*** INPUT Section Begins ***
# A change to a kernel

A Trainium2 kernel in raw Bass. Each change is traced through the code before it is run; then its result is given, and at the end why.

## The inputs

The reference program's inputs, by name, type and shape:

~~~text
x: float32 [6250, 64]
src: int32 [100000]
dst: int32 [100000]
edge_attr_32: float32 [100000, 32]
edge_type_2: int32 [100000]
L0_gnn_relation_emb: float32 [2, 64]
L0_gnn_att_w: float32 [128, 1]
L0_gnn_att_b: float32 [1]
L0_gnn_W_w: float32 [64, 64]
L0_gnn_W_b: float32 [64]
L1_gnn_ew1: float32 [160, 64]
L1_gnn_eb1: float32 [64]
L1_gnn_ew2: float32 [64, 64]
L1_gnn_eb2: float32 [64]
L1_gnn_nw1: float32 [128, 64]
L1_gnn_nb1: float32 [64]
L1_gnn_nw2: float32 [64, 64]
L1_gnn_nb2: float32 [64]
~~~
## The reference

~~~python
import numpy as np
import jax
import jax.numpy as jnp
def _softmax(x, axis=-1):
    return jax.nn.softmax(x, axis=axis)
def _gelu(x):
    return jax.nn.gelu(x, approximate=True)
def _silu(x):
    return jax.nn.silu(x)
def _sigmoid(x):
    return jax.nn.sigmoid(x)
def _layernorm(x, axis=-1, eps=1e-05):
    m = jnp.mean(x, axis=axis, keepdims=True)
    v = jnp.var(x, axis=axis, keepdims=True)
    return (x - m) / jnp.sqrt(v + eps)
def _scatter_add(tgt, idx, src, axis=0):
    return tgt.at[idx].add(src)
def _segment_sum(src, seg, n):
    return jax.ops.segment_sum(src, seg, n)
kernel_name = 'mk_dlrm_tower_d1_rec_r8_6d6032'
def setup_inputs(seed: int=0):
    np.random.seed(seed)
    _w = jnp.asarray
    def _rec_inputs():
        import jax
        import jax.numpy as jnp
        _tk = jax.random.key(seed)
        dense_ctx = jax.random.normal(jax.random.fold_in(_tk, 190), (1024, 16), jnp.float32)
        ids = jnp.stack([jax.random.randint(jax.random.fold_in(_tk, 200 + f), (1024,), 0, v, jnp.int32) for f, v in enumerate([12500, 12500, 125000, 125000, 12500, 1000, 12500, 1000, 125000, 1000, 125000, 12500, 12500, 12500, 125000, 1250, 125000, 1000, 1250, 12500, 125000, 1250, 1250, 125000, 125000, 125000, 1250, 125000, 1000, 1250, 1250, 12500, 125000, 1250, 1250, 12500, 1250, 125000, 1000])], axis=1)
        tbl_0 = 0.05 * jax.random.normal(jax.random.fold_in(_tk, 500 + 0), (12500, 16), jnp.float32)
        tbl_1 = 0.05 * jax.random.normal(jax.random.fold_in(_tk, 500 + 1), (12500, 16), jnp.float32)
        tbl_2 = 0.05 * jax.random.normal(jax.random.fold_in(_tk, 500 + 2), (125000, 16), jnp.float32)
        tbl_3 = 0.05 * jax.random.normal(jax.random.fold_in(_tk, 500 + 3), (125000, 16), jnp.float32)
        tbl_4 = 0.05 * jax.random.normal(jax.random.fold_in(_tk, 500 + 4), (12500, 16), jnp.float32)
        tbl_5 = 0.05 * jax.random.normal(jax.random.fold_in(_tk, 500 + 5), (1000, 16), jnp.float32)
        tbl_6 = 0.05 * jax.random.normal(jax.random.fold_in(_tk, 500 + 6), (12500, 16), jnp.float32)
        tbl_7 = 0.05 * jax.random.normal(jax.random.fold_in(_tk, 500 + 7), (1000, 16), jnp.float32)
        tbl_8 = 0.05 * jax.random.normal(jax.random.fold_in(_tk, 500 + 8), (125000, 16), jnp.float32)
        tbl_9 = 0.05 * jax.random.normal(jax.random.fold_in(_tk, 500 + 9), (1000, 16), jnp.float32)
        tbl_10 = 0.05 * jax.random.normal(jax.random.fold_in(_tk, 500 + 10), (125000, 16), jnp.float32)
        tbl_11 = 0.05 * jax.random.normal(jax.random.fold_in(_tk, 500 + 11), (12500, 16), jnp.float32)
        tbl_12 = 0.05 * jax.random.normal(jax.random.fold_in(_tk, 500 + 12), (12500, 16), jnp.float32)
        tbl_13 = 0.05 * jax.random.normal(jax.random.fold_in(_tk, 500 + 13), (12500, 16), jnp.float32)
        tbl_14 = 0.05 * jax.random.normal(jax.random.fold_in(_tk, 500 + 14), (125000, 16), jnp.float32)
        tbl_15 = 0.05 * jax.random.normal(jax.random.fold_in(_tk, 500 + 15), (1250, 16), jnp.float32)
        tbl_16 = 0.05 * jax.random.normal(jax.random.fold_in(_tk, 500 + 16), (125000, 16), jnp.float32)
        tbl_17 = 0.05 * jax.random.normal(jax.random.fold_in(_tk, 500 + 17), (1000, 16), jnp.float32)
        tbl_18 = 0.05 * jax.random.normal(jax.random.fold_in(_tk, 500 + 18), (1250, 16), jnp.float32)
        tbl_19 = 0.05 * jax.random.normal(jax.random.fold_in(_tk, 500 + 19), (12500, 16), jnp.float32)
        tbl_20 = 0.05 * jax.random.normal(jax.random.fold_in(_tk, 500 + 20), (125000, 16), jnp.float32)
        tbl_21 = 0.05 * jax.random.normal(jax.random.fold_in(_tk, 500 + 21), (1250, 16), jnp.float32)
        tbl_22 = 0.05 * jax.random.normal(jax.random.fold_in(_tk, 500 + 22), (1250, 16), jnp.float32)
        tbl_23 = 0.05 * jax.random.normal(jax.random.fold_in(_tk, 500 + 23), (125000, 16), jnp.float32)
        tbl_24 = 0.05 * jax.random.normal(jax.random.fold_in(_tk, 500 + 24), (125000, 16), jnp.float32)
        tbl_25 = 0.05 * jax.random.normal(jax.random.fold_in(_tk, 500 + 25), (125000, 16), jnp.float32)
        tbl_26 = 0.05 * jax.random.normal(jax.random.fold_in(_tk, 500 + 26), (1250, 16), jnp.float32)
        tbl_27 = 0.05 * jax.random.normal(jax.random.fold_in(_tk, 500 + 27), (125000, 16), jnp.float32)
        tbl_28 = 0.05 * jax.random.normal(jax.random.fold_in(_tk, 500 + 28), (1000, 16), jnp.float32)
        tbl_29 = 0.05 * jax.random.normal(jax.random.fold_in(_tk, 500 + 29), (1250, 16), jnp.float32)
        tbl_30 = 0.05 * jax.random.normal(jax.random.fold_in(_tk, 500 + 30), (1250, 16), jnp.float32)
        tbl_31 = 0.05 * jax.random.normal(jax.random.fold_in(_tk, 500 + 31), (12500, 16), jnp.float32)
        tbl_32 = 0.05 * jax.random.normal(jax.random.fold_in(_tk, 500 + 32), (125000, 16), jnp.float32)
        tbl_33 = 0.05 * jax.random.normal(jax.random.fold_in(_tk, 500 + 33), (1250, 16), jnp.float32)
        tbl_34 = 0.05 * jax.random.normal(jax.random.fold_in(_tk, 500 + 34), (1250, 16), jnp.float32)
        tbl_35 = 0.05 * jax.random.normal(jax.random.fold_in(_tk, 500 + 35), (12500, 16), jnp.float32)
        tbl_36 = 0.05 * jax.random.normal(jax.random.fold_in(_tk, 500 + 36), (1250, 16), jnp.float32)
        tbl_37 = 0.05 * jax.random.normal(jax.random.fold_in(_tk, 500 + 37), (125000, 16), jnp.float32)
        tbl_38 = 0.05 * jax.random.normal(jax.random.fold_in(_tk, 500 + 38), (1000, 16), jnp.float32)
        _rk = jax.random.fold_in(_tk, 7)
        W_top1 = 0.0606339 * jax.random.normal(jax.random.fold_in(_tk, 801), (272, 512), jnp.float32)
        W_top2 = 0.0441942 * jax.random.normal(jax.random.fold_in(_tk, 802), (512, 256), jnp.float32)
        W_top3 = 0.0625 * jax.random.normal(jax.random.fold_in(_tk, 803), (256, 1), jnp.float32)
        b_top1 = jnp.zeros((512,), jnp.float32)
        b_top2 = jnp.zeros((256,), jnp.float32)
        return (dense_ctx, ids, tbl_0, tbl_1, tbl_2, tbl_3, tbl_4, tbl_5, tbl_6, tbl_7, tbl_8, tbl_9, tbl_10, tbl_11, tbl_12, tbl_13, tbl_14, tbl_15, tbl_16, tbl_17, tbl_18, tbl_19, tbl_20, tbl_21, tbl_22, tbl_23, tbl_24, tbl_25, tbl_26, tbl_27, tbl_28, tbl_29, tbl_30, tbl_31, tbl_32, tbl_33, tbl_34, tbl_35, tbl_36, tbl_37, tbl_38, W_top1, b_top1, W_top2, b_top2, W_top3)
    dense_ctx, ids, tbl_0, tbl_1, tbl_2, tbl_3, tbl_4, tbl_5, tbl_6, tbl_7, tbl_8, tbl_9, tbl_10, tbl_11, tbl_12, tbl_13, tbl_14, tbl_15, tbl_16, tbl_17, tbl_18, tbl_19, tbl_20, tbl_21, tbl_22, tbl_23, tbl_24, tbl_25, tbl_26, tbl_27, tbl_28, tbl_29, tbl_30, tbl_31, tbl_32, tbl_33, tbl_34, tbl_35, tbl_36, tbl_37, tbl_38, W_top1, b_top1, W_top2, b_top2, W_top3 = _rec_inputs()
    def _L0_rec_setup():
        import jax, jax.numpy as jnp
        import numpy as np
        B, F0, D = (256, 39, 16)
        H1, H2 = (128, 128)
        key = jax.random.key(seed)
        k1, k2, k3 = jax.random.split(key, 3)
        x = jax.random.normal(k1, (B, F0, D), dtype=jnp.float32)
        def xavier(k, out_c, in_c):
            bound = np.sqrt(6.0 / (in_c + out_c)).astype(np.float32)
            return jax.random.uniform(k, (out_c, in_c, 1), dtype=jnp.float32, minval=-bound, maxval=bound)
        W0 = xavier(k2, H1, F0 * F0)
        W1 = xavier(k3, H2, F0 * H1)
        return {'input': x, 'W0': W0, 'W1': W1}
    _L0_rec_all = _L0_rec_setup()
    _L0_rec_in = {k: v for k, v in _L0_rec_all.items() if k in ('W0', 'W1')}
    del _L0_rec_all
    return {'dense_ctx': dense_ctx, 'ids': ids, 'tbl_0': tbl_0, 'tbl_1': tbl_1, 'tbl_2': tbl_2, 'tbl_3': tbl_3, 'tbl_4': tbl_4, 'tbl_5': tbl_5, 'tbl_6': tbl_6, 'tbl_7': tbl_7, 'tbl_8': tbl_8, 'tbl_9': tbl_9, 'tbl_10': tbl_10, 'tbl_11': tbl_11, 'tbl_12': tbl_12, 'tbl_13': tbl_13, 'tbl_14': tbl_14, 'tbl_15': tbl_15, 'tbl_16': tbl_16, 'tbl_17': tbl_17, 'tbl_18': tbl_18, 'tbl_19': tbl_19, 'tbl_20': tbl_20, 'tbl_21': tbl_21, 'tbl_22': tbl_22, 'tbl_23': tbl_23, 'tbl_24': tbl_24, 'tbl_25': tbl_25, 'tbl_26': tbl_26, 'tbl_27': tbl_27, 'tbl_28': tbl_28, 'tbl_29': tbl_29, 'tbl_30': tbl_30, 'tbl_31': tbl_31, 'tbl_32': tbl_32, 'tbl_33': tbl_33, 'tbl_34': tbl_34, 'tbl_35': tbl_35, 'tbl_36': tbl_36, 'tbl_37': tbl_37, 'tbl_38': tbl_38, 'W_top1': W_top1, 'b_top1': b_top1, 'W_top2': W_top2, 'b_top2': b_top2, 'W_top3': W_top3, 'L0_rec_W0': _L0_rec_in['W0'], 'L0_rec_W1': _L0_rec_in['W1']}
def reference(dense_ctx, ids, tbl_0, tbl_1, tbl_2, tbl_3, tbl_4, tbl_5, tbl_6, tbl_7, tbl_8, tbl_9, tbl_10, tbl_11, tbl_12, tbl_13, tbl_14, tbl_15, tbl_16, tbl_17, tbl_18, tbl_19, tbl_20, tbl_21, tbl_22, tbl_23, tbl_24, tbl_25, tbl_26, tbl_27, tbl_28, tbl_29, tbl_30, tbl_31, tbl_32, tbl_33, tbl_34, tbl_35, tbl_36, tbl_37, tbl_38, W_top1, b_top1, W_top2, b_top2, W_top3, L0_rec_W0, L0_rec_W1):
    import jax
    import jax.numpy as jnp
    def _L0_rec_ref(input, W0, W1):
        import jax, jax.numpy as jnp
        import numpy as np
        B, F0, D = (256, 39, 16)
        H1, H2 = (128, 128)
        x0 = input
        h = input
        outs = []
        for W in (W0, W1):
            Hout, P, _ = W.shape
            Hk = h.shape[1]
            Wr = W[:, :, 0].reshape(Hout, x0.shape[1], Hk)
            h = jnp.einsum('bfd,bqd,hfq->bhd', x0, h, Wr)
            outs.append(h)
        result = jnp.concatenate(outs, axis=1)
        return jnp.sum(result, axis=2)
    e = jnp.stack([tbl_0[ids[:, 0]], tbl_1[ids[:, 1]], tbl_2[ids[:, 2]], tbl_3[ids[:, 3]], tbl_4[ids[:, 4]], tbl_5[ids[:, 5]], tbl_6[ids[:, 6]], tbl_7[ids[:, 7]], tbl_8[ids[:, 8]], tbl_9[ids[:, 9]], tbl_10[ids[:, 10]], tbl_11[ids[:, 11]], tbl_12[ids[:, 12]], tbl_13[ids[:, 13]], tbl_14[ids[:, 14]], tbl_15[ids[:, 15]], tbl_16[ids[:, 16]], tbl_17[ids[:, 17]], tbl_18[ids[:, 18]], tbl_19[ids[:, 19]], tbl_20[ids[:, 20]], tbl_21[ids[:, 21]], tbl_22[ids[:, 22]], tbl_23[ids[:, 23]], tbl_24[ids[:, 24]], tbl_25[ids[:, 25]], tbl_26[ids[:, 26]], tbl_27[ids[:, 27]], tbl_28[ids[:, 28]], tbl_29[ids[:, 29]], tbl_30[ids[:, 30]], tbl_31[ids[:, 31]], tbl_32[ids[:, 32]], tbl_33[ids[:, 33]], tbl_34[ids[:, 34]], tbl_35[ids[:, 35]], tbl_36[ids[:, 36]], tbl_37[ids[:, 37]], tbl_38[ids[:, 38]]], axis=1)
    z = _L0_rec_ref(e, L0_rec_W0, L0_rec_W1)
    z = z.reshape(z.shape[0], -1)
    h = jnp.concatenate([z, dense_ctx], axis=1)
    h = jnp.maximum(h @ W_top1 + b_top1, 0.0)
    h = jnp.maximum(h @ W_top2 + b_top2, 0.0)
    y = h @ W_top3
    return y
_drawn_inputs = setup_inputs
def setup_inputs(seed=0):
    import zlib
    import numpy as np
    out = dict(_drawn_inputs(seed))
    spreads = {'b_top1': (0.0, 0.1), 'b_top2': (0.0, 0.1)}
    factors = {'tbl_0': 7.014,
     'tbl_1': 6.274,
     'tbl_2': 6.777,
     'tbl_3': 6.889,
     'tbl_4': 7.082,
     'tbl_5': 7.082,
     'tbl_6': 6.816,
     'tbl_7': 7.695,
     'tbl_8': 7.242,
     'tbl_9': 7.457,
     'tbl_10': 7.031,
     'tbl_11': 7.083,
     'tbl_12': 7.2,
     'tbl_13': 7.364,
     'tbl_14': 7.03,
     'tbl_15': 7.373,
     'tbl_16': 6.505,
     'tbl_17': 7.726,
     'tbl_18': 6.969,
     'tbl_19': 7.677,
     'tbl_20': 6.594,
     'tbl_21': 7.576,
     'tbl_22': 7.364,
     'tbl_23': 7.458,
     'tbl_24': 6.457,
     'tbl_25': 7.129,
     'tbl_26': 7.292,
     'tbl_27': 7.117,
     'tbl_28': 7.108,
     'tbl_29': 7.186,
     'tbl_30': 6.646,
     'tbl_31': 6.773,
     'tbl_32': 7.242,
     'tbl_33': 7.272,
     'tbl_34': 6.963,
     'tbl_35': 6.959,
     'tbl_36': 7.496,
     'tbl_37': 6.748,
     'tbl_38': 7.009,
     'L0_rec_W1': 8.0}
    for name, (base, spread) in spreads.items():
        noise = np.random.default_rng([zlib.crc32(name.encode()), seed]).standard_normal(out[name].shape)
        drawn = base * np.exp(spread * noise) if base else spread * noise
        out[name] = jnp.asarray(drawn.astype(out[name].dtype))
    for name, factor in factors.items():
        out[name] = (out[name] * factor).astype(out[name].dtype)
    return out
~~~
*** INPUT Section Ends ***
In the records above, find each line that mentions the word "noise", and copy it.

# [PROBLEM SOLUTION]
        noise = np.random.default_rng([zlib.crc32(name.encode()), seed]).standard_normal(out[name].shape)
        drawn = base * np.exp(spread * noise) if base else spread * noise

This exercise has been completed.